Experience plays a main role at international level and at industrial level, too.

Within the first point, the learning process of going abroad can reduce growth uncertainty according to the previous number of acquisitions made in that country. Kogut and Singh (1988) predicts that the cumulative evolutionary learning process in "going abroad" increases the probability of choosing a wholly-owned subsidiary, instead of a non-controlling one.

Within the second point, the learning process of business diversification can reduce growth uncertainty according to the previuos number of acquisitions made in non-core sectors.

On the basis of the Dunning’s theory, all the learning experiences represents an ownerships advantage, specifically related to the firm, that encourages the external growth at national or international level.

2.5 The industrial organization approach

The structure of the industry affects the company’s choice about the entry mode.

Within the high concentrated industries, non-controlling acquisitions can be useful to exploit economies of scale without affecting the oligopolistic equilibria of such a sector (Linda, 1988).

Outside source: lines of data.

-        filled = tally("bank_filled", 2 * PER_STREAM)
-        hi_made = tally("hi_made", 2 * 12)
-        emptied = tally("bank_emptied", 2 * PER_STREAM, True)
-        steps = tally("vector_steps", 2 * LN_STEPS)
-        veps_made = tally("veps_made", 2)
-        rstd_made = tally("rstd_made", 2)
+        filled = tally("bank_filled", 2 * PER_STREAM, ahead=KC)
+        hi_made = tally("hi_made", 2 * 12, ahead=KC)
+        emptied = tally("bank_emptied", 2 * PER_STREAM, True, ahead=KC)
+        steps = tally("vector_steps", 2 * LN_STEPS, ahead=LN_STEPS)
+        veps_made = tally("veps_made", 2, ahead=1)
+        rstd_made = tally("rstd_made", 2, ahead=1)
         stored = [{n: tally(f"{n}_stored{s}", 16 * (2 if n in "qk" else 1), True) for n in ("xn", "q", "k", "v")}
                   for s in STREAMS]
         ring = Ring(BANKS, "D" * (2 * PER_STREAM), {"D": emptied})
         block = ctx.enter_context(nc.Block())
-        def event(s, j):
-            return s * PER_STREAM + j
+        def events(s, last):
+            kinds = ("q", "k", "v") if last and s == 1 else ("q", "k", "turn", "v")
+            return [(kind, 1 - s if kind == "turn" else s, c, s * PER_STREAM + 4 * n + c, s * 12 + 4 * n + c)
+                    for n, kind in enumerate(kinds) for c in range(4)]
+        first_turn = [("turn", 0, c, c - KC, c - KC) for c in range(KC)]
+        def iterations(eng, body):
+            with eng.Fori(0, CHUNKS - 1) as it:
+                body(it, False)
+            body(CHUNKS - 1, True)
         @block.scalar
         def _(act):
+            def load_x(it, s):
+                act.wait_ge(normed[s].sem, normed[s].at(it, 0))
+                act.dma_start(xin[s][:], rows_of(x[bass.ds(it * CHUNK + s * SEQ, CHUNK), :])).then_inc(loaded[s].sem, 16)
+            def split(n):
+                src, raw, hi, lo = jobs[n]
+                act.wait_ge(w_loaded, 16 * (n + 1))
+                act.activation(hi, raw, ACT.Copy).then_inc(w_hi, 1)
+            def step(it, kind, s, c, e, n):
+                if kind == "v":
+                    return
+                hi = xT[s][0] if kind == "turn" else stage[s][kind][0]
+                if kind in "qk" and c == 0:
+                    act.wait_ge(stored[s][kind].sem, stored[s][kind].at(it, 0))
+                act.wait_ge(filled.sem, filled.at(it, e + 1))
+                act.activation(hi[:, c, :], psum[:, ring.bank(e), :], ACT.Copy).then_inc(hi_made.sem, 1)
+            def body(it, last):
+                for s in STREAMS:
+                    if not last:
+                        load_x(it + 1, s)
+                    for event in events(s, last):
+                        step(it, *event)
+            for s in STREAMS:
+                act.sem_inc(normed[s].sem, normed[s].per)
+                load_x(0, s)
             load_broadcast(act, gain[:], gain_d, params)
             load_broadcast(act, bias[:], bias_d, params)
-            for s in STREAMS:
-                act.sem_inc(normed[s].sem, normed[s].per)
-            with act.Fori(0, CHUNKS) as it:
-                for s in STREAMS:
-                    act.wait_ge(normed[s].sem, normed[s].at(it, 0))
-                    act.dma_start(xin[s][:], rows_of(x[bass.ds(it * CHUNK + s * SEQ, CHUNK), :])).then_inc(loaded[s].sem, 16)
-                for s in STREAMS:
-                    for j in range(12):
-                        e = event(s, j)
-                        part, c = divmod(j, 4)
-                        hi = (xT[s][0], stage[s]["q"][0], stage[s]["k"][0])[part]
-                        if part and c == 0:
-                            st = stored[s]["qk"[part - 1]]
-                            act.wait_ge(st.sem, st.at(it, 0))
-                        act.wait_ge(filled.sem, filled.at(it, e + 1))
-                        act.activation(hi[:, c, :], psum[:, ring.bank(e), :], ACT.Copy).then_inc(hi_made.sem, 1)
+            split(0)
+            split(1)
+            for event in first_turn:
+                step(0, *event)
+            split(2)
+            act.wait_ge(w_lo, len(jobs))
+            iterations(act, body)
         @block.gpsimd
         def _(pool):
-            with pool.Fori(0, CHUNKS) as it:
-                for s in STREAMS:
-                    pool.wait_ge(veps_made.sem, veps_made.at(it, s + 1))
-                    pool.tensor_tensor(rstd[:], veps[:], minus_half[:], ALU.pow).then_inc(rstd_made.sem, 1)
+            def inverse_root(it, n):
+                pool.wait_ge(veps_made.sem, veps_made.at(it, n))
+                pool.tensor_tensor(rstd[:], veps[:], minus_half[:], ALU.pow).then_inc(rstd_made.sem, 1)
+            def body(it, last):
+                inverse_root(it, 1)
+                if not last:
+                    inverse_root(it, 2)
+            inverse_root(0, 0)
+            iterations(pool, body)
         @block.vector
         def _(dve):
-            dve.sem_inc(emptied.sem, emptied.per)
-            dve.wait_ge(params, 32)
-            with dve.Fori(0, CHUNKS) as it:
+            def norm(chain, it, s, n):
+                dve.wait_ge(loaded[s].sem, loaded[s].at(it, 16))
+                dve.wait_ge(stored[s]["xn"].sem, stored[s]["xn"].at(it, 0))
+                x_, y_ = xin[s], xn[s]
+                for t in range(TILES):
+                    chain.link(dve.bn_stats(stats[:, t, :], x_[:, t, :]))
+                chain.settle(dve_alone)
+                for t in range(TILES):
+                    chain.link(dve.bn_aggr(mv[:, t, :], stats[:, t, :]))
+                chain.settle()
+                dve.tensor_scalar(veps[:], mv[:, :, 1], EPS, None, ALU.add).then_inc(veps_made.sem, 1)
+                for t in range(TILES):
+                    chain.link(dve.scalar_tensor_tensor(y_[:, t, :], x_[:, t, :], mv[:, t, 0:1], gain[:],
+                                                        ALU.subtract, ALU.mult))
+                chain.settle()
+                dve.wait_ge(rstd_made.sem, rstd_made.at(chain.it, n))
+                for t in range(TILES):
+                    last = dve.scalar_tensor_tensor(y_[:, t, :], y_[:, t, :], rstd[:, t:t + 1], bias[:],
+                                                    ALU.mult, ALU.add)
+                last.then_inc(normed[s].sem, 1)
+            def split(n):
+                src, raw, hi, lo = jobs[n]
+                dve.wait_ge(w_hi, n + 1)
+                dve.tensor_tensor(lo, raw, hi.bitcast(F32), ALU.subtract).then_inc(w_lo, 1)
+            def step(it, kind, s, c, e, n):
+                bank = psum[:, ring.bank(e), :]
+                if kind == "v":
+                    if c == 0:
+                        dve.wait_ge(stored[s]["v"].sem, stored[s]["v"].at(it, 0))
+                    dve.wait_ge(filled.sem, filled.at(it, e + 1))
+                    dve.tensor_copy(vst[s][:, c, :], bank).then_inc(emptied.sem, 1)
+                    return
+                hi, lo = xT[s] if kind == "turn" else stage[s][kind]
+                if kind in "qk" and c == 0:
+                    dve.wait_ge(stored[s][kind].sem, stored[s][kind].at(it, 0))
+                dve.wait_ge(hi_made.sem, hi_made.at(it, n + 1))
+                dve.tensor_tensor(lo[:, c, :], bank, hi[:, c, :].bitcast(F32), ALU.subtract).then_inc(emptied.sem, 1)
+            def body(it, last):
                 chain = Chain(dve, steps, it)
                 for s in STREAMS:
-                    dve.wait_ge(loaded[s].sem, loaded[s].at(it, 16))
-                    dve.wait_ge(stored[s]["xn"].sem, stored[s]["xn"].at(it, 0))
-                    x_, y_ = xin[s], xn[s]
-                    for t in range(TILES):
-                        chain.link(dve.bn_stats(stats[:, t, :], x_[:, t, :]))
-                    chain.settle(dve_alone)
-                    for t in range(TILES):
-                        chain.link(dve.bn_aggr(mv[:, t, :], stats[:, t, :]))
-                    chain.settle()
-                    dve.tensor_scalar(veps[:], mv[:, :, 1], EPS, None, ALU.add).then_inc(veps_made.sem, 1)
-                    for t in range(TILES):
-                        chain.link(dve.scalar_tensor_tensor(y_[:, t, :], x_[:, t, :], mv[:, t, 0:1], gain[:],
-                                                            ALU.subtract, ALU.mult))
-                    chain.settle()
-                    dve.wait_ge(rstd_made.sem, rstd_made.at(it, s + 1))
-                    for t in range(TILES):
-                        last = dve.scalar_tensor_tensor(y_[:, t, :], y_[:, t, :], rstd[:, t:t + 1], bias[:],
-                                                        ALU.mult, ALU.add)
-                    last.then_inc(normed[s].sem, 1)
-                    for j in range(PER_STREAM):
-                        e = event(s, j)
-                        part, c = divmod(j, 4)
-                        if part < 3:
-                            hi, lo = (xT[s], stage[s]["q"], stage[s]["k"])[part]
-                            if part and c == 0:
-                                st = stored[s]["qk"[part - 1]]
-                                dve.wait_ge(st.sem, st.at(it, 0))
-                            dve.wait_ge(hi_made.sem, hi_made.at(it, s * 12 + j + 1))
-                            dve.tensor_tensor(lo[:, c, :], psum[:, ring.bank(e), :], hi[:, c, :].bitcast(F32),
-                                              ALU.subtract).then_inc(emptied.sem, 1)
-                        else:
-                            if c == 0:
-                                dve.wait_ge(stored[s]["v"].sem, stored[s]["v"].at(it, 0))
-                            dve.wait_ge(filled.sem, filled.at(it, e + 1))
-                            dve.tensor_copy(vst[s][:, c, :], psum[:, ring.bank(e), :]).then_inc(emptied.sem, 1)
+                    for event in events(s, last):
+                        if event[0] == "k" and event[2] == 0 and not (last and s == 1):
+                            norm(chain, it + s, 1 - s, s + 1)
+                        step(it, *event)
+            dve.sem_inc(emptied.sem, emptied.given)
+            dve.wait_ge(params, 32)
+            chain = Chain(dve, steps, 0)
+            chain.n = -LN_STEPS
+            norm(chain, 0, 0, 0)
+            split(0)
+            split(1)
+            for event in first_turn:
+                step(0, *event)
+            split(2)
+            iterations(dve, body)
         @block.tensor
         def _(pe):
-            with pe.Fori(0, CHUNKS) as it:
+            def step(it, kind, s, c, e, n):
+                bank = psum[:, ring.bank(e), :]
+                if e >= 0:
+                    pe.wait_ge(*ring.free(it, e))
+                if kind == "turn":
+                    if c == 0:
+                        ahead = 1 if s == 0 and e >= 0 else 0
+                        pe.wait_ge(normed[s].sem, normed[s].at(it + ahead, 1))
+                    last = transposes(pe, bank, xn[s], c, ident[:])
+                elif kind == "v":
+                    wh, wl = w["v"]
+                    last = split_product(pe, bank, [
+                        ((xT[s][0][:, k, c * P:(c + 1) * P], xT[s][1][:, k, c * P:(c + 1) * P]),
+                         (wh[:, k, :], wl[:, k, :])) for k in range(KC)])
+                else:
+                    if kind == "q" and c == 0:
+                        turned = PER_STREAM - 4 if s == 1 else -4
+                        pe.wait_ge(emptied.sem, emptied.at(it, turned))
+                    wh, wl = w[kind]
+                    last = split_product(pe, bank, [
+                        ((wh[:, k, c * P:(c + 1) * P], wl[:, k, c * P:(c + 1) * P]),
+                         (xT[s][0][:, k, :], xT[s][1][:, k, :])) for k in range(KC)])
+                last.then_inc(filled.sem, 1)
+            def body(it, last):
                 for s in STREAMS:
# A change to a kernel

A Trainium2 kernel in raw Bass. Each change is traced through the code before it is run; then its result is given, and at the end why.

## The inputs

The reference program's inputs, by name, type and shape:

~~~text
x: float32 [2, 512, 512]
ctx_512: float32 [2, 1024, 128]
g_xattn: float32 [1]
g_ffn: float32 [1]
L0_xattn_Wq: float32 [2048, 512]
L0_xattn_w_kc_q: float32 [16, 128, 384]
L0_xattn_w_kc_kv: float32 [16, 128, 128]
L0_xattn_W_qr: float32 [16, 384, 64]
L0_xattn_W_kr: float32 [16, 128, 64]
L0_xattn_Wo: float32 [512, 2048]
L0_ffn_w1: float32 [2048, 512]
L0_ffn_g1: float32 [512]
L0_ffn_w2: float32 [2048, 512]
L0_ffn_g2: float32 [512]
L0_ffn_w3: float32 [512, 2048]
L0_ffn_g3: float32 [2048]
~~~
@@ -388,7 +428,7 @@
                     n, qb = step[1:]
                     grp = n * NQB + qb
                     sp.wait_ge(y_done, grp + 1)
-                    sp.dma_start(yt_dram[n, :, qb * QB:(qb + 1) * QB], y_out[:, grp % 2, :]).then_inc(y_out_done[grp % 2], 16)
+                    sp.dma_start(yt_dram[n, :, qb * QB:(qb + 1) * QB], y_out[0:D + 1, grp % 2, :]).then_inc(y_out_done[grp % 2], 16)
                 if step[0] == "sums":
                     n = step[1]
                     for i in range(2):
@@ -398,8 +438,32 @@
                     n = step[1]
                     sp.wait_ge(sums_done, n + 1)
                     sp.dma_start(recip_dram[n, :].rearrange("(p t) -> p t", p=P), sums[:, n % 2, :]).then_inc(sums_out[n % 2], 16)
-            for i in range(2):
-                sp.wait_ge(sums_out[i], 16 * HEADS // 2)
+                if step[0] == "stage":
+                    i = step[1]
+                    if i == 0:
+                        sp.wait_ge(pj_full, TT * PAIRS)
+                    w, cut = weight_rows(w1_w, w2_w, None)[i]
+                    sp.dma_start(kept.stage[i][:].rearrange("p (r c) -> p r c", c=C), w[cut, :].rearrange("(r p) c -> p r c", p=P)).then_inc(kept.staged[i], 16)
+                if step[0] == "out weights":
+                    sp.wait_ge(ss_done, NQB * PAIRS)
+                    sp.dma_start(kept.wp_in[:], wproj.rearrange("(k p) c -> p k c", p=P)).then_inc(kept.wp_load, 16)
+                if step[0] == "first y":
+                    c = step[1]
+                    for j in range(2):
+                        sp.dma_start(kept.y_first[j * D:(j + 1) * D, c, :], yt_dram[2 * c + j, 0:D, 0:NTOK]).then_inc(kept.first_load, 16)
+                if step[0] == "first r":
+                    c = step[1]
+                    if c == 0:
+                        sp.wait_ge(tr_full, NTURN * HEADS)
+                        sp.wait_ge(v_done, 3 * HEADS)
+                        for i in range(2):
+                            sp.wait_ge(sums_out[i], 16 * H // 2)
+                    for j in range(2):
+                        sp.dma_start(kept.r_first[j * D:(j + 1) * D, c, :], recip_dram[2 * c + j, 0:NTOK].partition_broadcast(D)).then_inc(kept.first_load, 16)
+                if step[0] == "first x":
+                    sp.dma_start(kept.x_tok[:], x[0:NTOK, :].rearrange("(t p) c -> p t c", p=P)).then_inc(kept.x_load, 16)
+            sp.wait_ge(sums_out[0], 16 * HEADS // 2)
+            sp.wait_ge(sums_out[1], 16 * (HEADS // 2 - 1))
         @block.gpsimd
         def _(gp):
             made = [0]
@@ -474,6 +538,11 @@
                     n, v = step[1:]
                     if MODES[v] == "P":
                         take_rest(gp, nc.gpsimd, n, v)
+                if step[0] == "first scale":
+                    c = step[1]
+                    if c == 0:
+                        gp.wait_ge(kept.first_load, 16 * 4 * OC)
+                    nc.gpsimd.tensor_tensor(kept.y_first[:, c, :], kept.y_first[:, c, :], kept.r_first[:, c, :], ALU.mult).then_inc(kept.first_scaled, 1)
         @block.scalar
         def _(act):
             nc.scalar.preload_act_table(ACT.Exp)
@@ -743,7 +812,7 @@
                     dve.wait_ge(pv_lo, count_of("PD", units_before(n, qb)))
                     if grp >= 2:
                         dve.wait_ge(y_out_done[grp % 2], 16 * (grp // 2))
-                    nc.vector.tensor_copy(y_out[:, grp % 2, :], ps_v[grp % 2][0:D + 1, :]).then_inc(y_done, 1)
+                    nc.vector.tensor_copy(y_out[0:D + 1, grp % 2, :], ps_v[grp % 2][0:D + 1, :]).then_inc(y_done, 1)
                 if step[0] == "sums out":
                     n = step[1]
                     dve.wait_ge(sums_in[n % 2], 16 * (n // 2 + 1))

In addition, local antitrust authorities seem more tolerant of non-controlling operations than controlling ones, expecially if the partner is coming from abroad or from a different sector (Kay et al., 1987).

Within the high-tech industries, non-controlling acquisitions allow company to produce and commerce the innovative product during the "imitation lag" before it is copied, or it becomes obsolete (Teece, 1986). This view is quite different from the traditional one, that focus on the market failure in the technology market: because of information asymmetry concerning technological transfer, firms prefer to have a complete control of the acquired firm, and not to share it with a potential free-rider partner (Arrow, 1972; Caves, 1982). During the Eighties, due to the high importance of the technological competitive factors, the non-controlling acquisition played a new strategic role, in order to create inter-firm networks basically focused on managing new technology.

Within industries where trade barriers are low, it is possible to find a lesser degree of market imperfection, and so a lesser degree of transaction costs: this could reduce the internalisation advantages and fostering the non-controlling growth strategy.

Some company variables are important too. For example, company’s size limits the amount of financial, managerial and economic resources that a firm can invest. Because of this, the higher the size of the company, the higher the potential amount of controlling acquisitions (see section 2.2). However, the partner size is important too. According to Kogut and Singh (1988), the post-merger management costs are related to the size of the business acquired: in order to avoid them, firms can choose to share the relationships, instead of to pursue a wholly-owned operation. In addition, as large investments are more risky than small ones, company could share that risk with a partner (Kogut and Singh, 1989).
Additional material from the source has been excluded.